[Items from a dataset]
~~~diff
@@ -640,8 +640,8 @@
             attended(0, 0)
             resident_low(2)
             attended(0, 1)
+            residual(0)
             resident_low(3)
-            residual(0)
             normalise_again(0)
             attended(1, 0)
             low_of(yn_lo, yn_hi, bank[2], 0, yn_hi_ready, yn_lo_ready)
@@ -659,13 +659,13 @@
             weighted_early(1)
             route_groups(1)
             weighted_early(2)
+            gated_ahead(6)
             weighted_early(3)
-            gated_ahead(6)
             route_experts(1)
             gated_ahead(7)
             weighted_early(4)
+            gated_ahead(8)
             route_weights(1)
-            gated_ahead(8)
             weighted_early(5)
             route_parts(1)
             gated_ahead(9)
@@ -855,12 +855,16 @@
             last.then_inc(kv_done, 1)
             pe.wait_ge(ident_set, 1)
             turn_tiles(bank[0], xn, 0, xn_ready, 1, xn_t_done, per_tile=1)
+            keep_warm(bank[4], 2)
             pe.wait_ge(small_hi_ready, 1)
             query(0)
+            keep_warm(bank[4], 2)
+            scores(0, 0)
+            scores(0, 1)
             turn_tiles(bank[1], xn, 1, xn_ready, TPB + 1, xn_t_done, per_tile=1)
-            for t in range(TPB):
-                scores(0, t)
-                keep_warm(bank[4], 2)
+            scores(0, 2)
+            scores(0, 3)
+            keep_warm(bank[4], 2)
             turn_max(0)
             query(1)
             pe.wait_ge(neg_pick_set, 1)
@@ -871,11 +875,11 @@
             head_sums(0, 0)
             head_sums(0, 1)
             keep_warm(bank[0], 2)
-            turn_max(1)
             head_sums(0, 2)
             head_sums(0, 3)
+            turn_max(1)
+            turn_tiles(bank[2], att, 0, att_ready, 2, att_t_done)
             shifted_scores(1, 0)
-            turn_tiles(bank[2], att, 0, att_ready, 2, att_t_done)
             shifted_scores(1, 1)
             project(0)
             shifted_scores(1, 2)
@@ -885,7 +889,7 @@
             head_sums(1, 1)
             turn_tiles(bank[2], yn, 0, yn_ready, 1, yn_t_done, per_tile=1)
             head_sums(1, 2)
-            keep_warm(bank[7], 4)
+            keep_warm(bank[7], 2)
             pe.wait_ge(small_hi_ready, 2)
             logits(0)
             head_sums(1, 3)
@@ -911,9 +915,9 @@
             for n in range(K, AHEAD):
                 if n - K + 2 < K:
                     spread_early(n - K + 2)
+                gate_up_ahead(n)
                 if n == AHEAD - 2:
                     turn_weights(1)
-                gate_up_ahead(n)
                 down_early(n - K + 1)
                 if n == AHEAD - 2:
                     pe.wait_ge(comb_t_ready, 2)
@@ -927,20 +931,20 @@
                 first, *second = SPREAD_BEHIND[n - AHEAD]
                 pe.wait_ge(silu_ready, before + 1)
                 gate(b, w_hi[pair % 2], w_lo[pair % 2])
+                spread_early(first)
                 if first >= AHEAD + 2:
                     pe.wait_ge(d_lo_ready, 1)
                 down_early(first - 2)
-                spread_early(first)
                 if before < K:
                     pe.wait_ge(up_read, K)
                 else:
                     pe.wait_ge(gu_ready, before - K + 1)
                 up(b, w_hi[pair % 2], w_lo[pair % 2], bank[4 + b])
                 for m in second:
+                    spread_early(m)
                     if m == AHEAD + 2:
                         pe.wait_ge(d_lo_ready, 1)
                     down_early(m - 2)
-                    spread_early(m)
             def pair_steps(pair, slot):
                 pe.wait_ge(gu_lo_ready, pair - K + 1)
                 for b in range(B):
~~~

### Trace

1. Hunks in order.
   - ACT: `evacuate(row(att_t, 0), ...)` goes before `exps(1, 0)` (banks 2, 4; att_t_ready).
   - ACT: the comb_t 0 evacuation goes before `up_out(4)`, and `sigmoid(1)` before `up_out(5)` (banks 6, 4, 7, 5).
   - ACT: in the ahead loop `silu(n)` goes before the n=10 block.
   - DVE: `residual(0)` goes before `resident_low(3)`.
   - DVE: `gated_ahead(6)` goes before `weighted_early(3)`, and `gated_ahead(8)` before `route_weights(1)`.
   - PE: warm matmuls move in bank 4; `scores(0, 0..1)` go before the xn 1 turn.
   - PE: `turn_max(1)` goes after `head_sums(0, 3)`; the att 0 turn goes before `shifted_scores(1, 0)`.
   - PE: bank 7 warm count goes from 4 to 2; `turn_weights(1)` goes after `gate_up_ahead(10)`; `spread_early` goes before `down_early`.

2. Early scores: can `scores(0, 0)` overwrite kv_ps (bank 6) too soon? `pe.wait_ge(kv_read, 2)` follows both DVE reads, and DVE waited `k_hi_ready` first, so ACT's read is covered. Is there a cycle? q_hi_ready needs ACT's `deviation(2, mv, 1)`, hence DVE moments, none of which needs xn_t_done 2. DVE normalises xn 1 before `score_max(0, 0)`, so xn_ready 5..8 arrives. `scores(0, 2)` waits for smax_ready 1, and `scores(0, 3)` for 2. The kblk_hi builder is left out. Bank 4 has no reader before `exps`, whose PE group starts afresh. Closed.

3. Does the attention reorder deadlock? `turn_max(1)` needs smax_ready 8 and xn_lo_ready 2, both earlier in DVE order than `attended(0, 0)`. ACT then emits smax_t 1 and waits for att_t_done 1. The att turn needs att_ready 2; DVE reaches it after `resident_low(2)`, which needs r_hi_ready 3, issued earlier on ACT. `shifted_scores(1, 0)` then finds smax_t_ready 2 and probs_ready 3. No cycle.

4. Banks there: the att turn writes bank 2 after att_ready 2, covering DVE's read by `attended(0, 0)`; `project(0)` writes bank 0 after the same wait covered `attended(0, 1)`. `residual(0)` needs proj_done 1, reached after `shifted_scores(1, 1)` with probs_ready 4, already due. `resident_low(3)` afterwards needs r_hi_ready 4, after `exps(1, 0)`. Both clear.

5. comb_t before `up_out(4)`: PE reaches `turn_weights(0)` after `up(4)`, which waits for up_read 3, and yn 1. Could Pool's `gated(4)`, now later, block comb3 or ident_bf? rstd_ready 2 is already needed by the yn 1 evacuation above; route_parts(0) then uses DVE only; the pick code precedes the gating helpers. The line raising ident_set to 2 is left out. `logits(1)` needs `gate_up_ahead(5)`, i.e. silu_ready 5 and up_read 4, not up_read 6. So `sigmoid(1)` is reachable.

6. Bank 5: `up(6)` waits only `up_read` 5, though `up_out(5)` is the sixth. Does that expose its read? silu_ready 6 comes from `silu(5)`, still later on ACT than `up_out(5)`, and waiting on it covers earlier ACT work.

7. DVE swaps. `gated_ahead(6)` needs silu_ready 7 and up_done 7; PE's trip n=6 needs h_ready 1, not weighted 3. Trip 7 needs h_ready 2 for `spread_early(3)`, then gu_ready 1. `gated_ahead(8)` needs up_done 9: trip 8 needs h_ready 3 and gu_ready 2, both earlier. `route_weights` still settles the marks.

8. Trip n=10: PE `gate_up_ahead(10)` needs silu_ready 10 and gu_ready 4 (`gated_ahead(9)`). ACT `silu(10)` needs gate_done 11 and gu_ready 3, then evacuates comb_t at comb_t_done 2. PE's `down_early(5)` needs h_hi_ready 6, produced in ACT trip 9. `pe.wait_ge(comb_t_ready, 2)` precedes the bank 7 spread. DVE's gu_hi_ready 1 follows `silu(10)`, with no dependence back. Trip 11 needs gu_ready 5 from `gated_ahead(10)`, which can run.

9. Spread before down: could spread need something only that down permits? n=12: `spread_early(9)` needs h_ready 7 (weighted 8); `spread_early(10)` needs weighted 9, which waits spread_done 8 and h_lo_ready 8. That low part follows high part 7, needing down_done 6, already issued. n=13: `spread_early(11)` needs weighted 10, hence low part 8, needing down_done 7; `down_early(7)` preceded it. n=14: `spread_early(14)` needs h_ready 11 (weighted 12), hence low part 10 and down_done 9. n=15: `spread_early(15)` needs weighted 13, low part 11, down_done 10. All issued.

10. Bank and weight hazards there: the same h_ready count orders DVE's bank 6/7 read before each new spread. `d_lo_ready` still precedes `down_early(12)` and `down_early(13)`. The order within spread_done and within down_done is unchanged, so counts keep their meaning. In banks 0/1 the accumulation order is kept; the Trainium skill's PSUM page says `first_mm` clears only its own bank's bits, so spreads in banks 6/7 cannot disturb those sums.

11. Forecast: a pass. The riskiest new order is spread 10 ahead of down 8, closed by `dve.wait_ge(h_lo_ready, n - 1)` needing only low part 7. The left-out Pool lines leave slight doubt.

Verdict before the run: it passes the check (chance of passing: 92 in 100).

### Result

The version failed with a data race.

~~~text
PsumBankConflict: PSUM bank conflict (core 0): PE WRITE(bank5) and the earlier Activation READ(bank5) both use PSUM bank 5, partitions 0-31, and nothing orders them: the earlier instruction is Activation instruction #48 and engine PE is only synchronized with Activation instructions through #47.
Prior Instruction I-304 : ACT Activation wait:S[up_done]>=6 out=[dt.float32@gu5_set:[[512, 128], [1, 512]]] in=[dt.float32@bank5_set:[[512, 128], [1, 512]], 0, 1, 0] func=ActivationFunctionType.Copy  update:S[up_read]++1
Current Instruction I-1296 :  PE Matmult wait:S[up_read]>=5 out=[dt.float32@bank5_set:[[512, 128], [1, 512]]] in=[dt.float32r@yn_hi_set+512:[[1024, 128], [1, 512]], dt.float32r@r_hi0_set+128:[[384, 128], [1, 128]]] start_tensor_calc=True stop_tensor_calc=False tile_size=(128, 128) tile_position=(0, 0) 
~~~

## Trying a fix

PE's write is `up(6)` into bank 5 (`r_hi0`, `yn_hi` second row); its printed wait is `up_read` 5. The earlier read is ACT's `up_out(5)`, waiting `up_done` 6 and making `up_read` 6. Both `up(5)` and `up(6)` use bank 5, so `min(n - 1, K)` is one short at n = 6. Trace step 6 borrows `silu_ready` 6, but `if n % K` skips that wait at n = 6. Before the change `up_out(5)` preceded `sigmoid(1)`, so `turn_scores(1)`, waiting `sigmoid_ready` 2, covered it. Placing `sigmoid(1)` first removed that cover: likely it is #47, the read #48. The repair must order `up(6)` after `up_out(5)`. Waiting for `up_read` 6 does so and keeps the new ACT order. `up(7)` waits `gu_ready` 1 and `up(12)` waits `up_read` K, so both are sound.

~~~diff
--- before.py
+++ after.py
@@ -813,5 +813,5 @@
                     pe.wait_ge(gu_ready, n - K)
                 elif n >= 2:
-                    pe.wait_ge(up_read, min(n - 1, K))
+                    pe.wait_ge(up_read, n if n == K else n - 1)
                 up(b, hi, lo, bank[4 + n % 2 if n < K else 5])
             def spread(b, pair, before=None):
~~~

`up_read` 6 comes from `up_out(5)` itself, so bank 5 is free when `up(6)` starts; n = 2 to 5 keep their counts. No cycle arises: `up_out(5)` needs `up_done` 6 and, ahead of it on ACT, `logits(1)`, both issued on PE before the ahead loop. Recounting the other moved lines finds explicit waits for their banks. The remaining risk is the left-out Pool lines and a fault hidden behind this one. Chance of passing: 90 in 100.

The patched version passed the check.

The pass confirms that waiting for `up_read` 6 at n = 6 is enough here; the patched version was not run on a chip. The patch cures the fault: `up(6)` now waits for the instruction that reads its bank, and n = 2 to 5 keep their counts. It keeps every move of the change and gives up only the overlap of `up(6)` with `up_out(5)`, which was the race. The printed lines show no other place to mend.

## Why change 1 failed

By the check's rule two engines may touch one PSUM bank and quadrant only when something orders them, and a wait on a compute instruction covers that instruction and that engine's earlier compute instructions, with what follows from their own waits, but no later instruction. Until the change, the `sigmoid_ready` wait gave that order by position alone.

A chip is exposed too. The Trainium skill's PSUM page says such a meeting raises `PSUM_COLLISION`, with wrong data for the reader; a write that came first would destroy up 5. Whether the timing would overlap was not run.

- **PROMPT**
Reproduce verbatim the lines above, from the line with "- ACT: in the" through the line with "4. Banks there: the".

- **WRITTEN RESPONSE**
   - ACT: in the ahead loop `silu(n)` goes before the n=10 block.
   - DVE: `residual(0)` goes before `resident_low(3)`.
   - DVE: `gated_ahead(6)` goes before `weighted_early(3)`, and `gated_ahead(8)` before `route_weights(1)`.
   - PE: warm matmuls move in bank 4; `scores(0, 0..1)` go before the xn 1 turn.
   - PE: `turn_max(1)` goes after `head_sums(0, 3)`; the att 0 turn goes before `shifted_scores(1, 0)`.
   - PE: bank 7 warm count goes from 4 to 2; `turn_weights(1)` goes after `gate_up_ahead(10)`; `spread_early` goes before `down_early`.

2. Early scores: can `scores(0, 0)` overwrite kv_ps (bank 6) too soon? `pe.wait_ge(kv_read, 2)` follows both DVE reads, and DVE waited `k_hi_ready` first, so ACT's read is covered. Is there a cycle? q_hi_ready needs ACT's `deviation(2, mv, 1)`, hence DVE moments, none of which needs xn_t_done 2. DVE normalises xn 1 before `score_max(0, 0)`, so xn_ready 5..8 arrives. `scores(0, 2)` waits for smax_ready 1, and `scores(0, 3)` for 2. The kblk_hi builder is left out. Bank 4 has no reader before `exps`, whose PE group starts afresh. Closed.

3. Does the attention reorder deadlock? `turn_max(1)` needs smax_ready 8 and xn_lo_ready 2, both earlier in DVE order than `attended(0, 0)`. ACT then emits smax_t 1 and waits for att_t_done 1. The att turn needs att_ready 2; DVE reaches it after `resident_low(2)`, which needs r_hi_ready 3, issued earlier on ACT. `shifted_scores(1, 0)` then finds smax_t_ready 2 and probs_ready 3. No cycle.

4. Banks there: the att turn writes bank 2 after att_ready 2, covering DVE's read by `attended(0, 0)`; `project(0)` writes bank 0 after the same wait covered `attended(0, 1)`. `residual(0)` needs proj_done 1, reached after `shifted_scores(1, 1)` with probs_ready 4, already due. `resident_low(3)` afterwards needs r_hi_ready 4, after `exps(1, 0)`. Both clear.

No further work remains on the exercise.